Massgeblicher Punkt für die Antragsteller ist, dass sich die Basler Zünfte mit Stolz darauf berufen, «Körperschaften des öffentlichen Rechts» zu sein. Damit könnten sie sich, so die Ansicht, auch nicht über den Gleichheitsartikel der Kantonsverfassung hinwegsetzen. Das ginge nur, wenn sie wie etwa die Zürcher Zünfte rein privatrechtlich organisiert wären.

Der Bürgerrat zeigte sich bereit, den Auftrag zur unverbindlichen Prüfung entgegenzunehmen.

Für Raoul Furlano, Sprecher der LDP/FDP-Fraktion, kam dieser Antrag einer Palastrevolution gleich. Der Bürgergemeinderat und Meister der E. Zunft zum Goldenen Stern betonte, dass es «sehr unachtsam gegenüber einer alten Basler Tradition» sei, den Zünften einen Auffnahmezwang von Frauen aufzudrücken.

Er stellte überdies infrage, ob Basler Zünfte juristisch tatsächlich als öffentlich-rechtliche Vereinigungen zu betrachten seien. Als privatrechtlicher Verein müsse man sich bei den Aufnahmekriterien nicht reinreden lassen. Furlano widersprach damit aber der Aussage seiner eigenen Zunft, die sich auf ihrer Website eben gerade als «öffentlich-rechtliche Korporation» tituliert.

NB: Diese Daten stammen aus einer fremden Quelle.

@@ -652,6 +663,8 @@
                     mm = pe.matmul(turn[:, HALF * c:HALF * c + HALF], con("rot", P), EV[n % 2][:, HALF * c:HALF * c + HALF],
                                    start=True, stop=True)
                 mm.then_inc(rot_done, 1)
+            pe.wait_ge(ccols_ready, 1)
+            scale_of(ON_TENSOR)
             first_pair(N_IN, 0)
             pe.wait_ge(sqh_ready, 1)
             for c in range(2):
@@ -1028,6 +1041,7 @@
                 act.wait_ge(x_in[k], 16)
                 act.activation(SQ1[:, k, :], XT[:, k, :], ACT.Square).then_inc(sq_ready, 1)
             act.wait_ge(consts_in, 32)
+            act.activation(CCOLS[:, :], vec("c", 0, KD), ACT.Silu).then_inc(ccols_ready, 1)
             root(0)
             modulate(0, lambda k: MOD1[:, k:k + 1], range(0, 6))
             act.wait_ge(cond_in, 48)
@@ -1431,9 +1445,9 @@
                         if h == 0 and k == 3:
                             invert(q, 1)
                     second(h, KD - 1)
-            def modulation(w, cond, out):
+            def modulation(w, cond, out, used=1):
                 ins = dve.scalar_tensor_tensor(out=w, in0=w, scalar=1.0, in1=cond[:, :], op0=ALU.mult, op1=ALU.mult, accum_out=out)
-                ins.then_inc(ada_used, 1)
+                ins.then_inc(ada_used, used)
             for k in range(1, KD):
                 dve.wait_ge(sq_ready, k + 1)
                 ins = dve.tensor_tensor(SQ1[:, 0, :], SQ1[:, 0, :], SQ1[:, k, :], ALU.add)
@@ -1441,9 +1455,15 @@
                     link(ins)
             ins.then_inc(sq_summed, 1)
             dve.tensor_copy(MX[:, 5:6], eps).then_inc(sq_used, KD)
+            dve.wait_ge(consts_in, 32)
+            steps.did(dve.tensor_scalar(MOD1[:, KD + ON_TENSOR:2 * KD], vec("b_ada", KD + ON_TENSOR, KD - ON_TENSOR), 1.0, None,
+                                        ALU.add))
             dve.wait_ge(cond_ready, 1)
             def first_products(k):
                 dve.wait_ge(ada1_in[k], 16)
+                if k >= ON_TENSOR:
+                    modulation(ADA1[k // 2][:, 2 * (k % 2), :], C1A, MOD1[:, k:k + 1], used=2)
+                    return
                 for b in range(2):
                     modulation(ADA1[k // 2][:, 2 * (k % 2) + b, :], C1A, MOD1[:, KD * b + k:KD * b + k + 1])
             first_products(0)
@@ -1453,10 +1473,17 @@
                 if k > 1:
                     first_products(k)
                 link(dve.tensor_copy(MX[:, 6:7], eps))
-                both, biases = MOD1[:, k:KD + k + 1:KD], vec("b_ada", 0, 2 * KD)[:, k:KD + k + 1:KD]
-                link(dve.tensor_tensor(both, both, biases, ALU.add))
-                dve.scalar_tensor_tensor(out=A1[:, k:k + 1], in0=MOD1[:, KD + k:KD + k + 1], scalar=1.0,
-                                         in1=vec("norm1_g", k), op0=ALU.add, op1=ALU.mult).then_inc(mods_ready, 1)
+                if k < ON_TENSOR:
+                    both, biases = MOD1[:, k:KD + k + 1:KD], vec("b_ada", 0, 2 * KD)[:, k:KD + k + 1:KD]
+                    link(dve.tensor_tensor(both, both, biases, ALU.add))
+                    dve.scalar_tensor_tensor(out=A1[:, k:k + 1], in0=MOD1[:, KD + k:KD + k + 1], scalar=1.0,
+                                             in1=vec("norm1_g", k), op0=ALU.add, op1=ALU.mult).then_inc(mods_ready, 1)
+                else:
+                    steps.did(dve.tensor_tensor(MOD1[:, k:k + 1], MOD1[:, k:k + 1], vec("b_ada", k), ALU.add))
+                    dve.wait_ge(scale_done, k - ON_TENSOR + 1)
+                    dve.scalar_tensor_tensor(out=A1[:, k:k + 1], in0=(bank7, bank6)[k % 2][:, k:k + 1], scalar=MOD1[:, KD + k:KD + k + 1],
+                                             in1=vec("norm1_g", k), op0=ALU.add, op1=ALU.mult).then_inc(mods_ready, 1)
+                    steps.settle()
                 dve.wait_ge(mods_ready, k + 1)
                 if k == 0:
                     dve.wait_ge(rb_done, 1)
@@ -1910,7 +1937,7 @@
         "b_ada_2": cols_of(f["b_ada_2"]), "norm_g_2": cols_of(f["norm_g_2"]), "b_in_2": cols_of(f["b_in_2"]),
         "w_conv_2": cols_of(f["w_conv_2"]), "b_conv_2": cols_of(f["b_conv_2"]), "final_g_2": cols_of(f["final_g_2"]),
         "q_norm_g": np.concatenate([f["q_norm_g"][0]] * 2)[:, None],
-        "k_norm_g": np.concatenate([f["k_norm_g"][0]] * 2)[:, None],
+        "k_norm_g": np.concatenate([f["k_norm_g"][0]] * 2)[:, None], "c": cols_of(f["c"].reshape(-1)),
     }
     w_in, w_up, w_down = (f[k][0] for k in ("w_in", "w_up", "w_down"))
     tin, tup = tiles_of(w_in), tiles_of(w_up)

Auf die Seite der LDP/FDP schlugen sich die SVP und Mitglieder der EVP/GLP-Fraktion. Die CVP wusste sich nicht so richtig zu positionieren.

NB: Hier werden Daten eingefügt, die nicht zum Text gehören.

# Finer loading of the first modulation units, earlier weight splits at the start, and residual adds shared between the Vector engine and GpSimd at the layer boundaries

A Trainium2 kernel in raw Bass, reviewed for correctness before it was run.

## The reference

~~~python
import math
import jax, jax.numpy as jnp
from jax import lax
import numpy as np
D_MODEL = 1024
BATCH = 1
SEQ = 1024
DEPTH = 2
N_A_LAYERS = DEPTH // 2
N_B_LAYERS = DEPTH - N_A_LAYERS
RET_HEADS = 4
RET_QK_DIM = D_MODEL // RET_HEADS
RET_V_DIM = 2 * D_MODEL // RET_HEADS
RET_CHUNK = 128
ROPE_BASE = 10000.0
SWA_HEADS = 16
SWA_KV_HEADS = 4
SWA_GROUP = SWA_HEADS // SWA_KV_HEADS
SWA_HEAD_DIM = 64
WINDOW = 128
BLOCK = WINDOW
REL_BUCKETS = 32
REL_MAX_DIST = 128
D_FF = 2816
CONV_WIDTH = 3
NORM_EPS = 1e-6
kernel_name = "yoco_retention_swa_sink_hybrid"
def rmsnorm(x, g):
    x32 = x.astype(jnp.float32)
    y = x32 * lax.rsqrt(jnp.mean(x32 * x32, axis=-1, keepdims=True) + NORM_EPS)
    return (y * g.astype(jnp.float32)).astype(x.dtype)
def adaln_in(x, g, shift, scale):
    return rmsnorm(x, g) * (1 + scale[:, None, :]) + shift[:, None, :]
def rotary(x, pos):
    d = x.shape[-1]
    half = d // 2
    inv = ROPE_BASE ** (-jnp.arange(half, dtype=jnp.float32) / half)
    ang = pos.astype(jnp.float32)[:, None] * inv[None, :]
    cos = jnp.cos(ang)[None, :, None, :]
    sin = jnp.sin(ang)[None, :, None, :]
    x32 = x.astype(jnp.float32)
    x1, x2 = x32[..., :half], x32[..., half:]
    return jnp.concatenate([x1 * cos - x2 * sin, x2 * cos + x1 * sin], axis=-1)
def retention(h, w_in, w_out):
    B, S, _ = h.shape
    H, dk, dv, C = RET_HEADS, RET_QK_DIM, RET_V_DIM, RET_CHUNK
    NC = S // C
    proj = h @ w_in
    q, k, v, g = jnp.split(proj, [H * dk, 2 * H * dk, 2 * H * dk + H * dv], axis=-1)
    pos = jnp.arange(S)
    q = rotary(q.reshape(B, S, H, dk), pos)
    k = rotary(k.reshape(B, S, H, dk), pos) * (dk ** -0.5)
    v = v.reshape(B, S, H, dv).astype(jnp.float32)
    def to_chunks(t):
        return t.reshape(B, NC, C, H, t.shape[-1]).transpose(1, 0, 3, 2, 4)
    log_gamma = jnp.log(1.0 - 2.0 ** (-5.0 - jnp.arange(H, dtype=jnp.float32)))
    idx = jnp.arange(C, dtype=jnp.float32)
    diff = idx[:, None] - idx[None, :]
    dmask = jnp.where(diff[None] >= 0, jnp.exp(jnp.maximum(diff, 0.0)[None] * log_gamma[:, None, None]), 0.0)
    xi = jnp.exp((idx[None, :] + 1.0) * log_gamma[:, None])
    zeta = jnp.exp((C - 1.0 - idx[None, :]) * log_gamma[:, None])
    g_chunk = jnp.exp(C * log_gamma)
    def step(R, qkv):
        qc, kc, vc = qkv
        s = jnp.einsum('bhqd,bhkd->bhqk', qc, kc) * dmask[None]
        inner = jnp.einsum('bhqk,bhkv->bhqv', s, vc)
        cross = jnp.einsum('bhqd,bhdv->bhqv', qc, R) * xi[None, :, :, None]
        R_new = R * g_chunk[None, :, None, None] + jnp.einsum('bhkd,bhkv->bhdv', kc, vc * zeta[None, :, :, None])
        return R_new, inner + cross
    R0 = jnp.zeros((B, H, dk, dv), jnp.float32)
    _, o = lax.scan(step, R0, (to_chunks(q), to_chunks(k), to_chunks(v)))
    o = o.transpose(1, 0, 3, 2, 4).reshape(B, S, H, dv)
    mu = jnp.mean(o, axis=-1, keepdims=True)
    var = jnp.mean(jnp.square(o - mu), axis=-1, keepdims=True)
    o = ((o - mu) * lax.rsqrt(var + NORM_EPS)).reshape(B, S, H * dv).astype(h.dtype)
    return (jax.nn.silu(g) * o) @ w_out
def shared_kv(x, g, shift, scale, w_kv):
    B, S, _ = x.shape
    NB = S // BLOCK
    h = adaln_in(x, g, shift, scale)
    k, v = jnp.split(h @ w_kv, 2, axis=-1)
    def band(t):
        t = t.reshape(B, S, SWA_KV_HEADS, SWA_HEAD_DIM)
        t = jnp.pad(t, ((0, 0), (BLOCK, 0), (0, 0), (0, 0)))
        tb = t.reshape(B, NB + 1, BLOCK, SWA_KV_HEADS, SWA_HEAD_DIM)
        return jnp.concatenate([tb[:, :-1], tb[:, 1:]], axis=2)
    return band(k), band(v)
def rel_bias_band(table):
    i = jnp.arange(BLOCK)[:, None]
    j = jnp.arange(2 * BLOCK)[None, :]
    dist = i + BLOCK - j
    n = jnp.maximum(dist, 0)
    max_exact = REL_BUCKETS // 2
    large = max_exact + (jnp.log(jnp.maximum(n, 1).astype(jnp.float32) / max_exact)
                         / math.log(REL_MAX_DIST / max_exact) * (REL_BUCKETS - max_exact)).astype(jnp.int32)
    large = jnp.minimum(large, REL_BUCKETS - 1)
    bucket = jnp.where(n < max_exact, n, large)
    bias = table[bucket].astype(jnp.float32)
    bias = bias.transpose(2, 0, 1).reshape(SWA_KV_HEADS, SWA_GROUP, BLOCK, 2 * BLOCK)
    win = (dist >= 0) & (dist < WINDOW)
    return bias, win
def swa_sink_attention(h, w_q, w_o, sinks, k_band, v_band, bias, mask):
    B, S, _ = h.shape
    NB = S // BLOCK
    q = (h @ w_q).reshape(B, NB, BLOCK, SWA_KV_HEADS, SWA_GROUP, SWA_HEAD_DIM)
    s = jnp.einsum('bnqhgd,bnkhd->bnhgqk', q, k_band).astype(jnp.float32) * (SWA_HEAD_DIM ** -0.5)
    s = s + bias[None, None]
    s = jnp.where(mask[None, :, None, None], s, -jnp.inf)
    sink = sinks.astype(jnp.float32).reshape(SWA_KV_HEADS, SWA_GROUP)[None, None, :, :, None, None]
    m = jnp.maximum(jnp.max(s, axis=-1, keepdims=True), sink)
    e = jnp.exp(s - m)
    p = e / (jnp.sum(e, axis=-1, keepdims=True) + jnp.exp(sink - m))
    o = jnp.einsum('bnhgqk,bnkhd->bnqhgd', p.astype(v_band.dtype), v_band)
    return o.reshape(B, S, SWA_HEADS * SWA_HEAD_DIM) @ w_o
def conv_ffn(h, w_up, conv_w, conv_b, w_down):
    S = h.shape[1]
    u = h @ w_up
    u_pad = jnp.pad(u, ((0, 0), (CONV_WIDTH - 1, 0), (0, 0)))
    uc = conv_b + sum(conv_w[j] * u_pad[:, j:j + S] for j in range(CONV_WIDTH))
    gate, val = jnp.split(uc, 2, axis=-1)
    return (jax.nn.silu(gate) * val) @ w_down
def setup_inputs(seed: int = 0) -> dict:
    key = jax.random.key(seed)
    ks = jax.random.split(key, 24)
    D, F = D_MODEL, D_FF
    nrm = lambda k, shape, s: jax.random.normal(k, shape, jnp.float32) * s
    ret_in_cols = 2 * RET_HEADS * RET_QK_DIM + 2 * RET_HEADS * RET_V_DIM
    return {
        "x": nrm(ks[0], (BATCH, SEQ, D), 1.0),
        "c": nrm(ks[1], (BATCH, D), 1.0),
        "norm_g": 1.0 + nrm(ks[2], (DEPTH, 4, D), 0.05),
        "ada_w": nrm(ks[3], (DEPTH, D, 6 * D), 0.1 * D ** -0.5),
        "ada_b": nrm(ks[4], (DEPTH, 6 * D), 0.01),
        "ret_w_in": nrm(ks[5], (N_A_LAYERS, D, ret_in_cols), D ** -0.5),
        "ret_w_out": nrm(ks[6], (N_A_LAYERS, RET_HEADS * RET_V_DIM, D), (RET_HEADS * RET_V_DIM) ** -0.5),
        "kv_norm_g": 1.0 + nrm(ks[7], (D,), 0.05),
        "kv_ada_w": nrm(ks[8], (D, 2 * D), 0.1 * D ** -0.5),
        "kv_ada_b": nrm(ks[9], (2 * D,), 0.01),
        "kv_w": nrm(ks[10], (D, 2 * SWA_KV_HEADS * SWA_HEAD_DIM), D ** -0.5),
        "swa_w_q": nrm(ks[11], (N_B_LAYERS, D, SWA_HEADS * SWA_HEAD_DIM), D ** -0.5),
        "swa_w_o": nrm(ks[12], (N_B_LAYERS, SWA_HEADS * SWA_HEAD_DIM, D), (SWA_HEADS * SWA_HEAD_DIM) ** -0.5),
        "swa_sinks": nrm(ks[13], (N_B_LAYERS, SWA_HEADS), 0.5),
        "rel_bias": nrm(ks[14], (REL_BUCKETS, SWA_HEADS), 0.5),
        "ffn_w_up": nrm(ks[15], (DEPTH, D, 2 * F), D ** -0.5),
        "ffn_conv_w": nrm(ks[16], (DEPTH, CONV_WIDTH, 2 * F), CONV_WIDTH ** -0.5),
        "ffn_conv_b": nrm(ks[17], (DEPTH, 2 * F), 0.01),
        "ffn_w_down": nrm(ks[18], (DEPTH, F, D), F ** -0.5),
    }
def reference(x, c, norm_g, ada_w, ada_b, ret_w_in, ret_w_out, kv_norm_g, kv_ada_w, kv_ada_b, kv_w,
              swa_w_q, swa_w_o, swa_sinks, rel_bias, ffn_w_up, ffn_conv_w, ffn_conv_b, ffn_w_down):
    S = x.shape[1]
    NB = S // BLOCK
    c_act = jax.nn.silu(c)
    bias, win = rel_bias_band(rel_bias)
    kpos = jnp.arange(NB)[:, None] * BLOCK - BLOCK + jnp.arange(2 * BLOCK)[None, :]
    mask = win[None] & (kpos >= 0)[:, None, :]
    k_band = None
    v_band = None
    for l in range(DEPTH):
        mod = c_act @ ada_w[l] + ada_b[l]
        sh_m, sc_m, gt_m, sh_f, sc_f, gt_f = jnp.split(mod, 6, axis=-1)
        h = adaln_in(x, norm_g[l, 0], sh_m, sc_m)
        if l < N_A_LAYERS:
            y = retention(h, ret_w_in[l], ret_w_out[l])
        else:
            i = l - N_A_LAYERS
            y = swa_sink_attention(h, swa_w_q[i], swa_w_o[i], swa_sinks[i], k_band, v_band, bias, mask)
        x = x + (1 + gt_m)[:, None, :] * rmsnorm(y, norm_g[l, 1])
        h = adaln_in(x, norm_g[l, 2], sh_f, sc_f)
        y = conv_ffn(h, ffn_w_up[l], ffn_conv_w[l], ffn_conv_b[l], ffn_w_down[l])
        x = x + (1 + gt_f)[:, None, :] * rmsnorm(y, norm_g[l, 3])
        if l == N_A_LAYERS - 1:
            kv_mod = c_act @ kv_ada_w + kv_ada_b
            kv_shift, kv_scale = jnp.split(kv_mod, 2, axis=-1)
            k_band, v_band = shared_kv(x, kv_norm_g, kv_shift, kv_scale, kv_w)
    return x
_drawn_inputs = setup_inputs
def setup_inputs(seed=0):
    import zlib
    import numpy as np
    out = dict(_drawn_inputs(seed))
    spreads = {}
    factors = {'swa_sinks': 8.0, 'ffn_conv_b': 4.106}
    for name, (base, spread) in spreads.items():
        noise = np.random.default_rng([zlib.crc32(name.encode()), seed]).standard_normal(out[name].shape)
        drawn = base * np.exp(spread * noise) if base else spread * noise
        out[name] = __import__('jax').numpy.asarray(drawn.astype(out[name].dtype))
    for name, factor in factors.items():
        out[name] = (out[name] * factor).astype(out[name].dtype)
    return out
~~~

Männerdiskussion um eine Gleichberechtigungsfrage

Auffällig war, dass an der Diskussion fast ausschliesslich Männer teilnahmen. Und sich die wenigen Frauen – etwa Patrizia von Falkenstein von der LDP – gegen ein Eingreifen in die Männerbastion der Zünfte aussprachen.

Am Schluss fanden aber die Ratsmitglieder, die zumindest eine Überprüfung der tradierten Gegebenheiten für überfällig halten, eine Mehrheit. Mit 20 zu 16 Stimmen überwiesen sie den SP-Auftrag an den Bürgerrat.

Dieser wird nun wohl als Erstes abklären müssen, ob die Basler Zünfte juristisch tatsächlich als öffentlich-rechtliche Körperschaften gelten. Dann wäre eine Änderung der Zunftordnung im Sinne der Gleichstellung möglich. 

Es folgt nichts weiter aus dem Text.